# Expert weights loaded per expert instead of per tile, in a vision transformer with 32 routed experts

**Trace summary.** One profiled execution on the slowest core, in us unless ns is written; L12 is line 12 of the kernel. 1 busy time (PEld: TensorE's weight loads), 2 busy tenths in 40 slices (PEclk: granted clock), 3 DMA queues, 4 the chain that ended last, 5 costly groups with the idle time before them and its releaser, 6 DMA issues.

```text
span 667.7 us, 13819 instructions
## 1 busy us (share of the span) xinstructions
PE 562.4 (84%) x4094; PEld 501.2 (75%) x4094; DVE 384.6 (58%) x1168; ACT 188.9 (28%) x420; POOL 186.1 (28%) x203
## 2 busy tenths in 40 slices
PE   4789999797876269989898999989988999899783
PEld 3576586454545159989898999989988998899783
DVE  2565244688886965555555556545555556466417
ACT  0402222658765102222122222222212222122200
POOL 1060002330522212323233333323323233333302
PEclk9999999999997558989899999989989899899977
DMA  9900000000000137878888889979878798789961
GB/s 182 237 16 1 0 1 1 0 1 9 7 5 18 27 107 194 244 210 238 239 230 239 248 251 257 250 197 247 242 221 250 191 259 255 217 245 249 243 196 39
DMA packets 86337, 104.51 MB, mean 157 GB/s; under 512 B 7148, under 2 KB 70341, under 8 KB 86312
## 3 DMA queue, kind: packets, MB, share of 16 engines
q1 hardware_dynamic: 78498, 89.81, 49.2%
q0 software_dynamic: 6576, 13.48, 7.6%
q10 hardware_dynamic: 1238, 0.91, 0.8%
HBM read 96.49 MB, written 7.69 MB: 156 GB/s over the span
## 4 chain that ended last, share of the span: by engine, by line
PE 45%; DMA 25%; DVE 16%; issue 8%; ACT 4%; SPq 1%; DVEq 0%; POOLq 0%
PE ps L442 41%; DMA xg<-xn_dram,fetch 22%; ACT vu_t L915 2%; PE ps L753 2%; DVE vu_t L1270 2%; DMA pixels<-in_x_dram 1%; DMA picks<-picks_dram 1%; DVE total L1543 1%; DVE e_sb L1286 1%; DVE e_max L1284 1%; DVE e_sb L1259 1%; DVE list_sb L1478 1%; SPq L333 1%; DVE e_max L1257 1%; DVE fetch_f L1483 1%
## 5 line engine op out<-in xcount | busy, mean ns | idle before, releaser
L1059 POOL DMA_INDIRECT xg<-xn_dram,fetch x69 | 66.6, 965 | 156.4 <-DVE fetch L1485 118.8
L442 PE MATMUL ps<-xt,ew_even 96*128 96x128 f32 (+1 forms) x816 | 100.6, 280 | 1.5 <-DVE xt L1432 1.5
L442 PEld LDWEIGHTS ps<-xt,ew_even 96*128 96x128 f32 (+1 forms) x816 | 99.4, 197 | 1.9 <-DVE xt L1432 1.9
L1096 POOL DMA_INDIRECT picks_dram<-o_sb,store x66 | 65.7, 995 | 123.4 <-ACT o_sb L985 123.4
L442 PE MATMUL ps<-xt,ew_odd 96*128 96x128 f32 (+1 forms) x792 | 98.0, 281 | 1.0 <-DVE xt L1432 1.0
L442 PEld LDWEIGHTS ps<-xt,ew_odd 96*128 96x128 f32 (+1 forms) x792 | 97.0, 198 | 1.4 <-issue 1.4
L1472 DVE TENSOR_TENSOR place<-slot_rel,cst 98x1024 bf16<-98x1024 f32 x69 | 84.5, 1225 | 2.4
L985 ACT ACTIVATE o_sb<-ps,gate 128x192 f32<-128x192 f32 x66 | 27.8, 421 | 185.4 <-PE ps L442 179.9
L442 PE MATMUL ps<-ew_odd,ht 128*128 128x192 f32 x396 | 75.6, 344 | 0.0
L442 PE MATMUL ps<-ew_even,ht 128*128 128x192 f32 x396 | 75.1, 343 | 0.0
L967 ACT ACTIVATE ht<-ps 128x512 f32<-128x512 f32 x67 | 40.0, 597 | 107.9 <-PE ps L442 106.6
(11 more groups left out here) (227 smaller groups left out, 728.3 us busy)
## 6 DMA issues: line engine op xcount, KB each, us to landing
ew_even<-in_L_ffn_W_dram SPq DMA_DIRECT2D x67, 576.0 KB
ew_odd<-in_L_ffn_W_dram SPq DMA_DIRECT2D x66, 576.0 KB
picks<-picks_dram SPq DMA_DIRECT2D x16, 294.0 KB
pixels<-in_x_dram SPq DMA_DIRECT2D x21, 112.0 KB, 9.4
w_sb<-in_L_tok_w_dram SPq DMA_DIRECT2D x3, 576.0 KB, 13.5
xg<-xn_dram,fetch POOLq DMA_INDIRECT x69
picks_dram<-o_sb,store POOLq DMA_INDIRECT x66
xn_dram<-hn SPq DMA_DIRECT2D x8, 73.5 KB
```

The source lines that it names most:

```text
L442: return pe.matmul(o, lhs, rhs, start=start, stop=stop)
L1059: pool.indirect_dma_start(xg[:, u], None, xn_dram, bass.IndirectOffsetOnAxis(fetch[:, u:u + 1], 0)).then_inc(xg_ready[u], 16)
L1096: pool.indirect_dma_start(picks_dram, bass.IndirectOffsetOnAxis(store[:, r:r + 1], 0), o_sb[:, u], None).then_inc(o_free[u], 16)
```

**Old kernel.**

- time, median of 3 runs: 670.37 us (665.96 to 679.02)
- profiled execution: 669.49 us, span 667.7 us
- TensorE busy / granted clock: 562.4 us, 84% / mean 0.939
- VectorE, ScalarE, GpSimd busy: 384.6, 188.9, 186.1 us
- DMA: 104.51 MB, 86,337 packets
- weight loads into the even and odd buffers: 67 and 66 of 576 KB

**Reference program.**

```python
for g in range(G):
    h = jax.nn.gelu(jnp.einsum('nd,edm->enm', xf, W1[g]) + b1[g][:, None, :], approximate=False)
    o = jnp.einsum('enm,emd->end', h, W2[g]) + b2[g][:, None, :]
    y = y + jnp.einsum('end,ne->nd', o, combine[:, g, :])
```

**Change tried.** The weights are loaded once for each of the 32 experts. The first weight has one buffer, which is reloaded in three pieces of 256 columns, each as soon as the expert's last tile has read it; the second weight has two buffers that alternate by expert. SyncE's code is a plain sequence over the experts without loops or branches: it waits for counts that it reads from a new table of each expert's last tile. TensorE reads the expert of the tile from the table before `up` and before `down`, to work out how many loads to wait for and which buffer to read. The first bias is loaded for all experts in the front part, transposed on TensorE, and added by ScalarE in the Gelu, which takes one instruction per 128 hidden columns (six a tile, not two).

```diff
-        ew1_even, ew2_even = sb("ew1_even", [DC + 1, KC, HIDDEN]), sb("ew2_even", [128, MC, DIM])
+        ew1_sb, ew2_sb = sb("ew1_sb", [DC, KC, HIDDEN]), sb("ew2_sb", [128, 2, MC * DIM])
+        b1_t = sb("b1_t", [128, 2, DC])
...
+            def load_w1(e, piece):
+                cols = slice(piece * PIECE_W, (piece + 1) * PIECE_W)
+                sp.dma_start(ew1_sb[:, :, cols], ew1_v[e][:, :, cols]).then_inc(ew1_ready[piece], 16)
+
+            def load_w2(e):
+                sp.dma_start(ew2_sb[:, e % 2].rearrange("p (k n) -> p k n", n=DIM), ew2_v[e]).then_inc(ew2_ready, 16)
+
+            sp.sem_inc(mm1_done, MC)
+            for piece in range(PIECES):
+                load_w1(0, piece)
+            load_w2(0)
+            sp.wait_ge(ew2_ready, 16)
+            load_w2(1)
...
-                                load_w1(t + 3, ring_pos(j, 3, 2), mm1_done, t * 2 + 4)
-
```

^^^^^^^^^^^^^^^^

What you have to do
The response should consist of the entries, retyped exactly and in full.

Answer space
# Expert weights loaded per expert instead of per tile, in a vision transformer with 32 routed experts

**Trace summary.** One profiled execution on the slowest core, in us unless ns is written; L12 is line 12 of the kernel. 1 busy time (PEld: TensorE's weight loads), 2 busy tenths in 40 slices (PEclk: granted clock), 3 DMA queues, 4 the chain that ended last, 5 costly groups with the idle time before them and its releaser, 6 DMA issues.

```text
span 667.7 us, 13819 instructions
## 1 busy us (share of the span) xinstructions
PE 562.4 (84%) x4094; PEld 501.2 (75%) x4094; DVE 384.6 (58%) x1168; ACT 188.9 (28%) x420; POOL 186.1 (28%) x203
## 2 busy tenths in 40 slices
PE   4789999797876269989898999989988999899783
PEld 3576586454545159989898999989988998899783
DVE  2565244688886965555555556545555556466417
ACT  0402222658765102222122222222212222122200
POOL 1060002330522212323233333323323233333302
PEclk9999999999997558989899999989989899899977
DMA  9900000000000137878888889979878798789961
GB/s 182 237 16 1 0 1 1 0 1 9 7 5 18 27 107 194 244 210 238 239 230 239 248 251 257 250 197 247 242 221 250 191 259 255 217 245 249 243 196 39
DMA packets 86337, 104.51 MB, mean 157 GB/s; under 512 B 7148, under 2 KB 70341, under 8 KB 86312
## 3 DMA queue, kind: packets, MB, share of 16 engines
q1 hardware_dynamic: 78498, 89.81, 49.2%
q0 software_dynamic: 6576, 13.48, 7.6%
q10 hardware_dynamic: 1238, 0.91, 0.8%
HBM read 96.49 MB, written 7.69 MB: 156 GB/s over the span
## 4 chain that ended last, share of the span: by engine, by line
PE 45%; DMA 25%; DVE 16%; issue 8%; ACT 4%; SPq 1%; DVEq 0%; POOLq 0%
PE ps L442 41%; DMA xg<-xn_dram,fetch 22%; ACT vu_t L915 2%; PE ps L753 2%; DVE vu_t L1270 2%; DMA pixels<-in_x_dram 1%; DMA picks<-picks_dram 1%; DVE total L1543 1%; DVE e_sb L1286 1%; DVE e_max L1284 1%; DVE e_sb L1259 1%; DVE list_sb L1478 1%; SPq L333 1%; DVE e_max L1257 1%; DVE fetch_f L1483 1%
## 5 line engine op out<-in xcount | busy, mean ns | idle before, releaser
L1059 POOL DMA_INDIRECT xg<-xn_dram,fetch x69 | 66.6, 965 | 156.4 <-DVE fetch L1485 118.8
L442 PE MATMUL ps<-xt,ew_even 96*128 96x128 f32 (+1 forms) x816 | 100.6, 280 | 1.5 <-DVE xt L1432 1.5
L442 PEld LDWEIGHTS ps<-xt,ew_even 96*128 96x128 f32 (+1 forms) x816 | 99.4, 197 | 1.9 <-DVE xt L1432 1.9
L1096 POOL DMA_INDIRECT picks_dram<-o_sb,store x66 | 65.7, 995 | 123.4 <-ACT o_sb L985 123.4
L442 PE MATMUL ps<-xt,ew_odd 96*128 96x128 f32 (+1 forms) x792 | 98.0, 281 | 1.0 <-DVE xt L1432 1.0
L442 PEld LDWEIGHTS ps<-xt,ew_odd 96*128 96x128 f32 (+1 forms) x792 | 97.0, 198 | 1.4 <-issue 1.4
L1472 DVE TENSOR_TENSOR place<-slot_rel,cst 98x1024 bf16<-98x1024 f32 x69 | 84.5, 1225 | 2.4
L985 ACT ACTIVATE o_sb<-ps,gate 128x192 f32<-128x192 f32 x66 | 27.8, 421 | 185.4 <-PE ps L442 179.9
L442 PE MATMUL ps<-ew_odd,ht 128*128 128x192 f32 x396 | 75.6, 344 | 0.0
L442 PE MATMUL ps<-ew_even,ht 128*128 128x192 f32 x396 | 75.1, 343 | 0.0
L967 ACT ACTIVATE ht<-ps 128x512 f32<-128x512 f32 x67 | 40.0, 597 | 107.9 <-PE ps L442 106.6
(11 more groups left out here) (227 smaller groups left out, 728.3 us busy)
## 6 DMA issues: line engine op xcount, KB each, us to landing
ew_even<-in_L_ffn_W_dram SPq DMA_DIRECT2D x67, 576.0 KB
ew_odd<-in_L_ffn_W_dram SPq DMA_DIRECT2D x66, 576.0 KB
picks<-picks_dram SPq DMA_DIRECT2D x16, 294.0 KB
pixels<-in_x_dram SPq DMA_DIRECT2D x21, 112.0 KB, 9.4
w_sb<-in_L_tok_w_dram SPq DMA_DIRECT2D x3, 576.0 KB, 13.5
xg<-xn_dram,fetch POOLq DMA_INDIRECT x69
picks_dram<-o_sb,store POOLq DMA_INDIRECT x66
xn_dram<-hn SPq DMA_DIRECT2D x8, 73.5 KB
```

The source lines that it names most:

```text
L442: return pe.matmul(o, lhs, rhs, start=start, stop=stop)
L1059: pool.indirect_dma_start(xg[:, u], None, xn_dram, bass.IndirectOffsetOnAxis(fetch[:, u:u + 1], 0)).then_inc(xg_ready[u], 16)
L1096: pool.indirect_dma_start(picks_dram, bass.IndirectOffsetOnAxis(store[:, r:r + 1], 0), o_sb[:, u], None).then_inc(o_free[u], 16)
```

**Old kernel.**

- time, median of 3 runs: 670.37 us (665.96 to 679.02)
- profiled execution: 669.49 us, span 667.7 us
- TensorE busy / granted clock: 562.4 us, 84% / mean 0.939
- VectorE, ScalarE, GpSimd busy: 384.6, 188.9, 186.1 us
- DMA: 104.51 MB, 86,337 packets
- weight loads into the even and odd buffers: 67 and 66 of 576 KB

**Reference program.**

```python
for g in range(G):
    h = jax.nn.gelu(jnp.einsum('nd,edm->enm', xf, W1[g]) + b1[g][:, None, :], approximate=False)
    o = jnp.einsum('enm,emd->end', h, W2[g]) + b2[g][:, None, :]
    y = y + jnp.einsum('end,ne->nd', o, combine[:, g, :])
```

**Change tried.** The weights are loaded once for each of the 32 experts. The first weight has one buffer, which is reloaded in three pieces of 256 columns, each as soon as the expert's last tile has read it; the second weight has two buffers that alternate by expert. SyncE's code is a plain sequence over the experts without loops or branches: it waits for counts that it reads from a new table of each expert's last tile. TensorE reads the expert of the tile from the table before `up` and before `down`, to work out how many loads to wait for and which buffer to read. The first bias is loaded for all experts in the front part, transposed on TensorE, and added by ScalarE in the Gelu, which takes one instruction per 128 hidden columns (six a tile, not two).

```diff
-        ew1_even, ew2_even = sb("ew1_even", [DC + 1, KC, HIDDEN]), sb("ew2_even", [128, MC, DIM])
+        ew1_sb, ew2_sb = sb("ew1_sb", [DC, KC, HIDDEN]), sb("ew2_sb", [128, 2, MC * DIM])
+        b1_t = sb("b1_t", [128, 2, DC])
...
+            def load_w1(e, piece):
+                cols = slice(piece * PIECE_W, (piece + 1) * PIECE_W)
+                sp.dma_start(ew1_sb[:, :, cols], ew1_v[e][:, :, cols]).then_inc(ew1_ready[piece], 16)
+
+            def load_w2(e):
+                sp.dma_start(ew2_sb[:, e % 2].rearrange("p (k n) -> p k n", n=DIM), ew2_v[e]).then_inc(ew2_ready, 16)
+
+            sp.sem_inc(mm1_done, MC)
+            for piece in range(PIECES):
+                load_w1(0, piece)
+            load_w2(0)
+            sp.wait_ge(ew2_ready, 16)
+            load_w2(1)
...
-                                load_w1(t + 3, ring_pos(j, 3, 2), mm1_done, t * 2 + 4)
-
```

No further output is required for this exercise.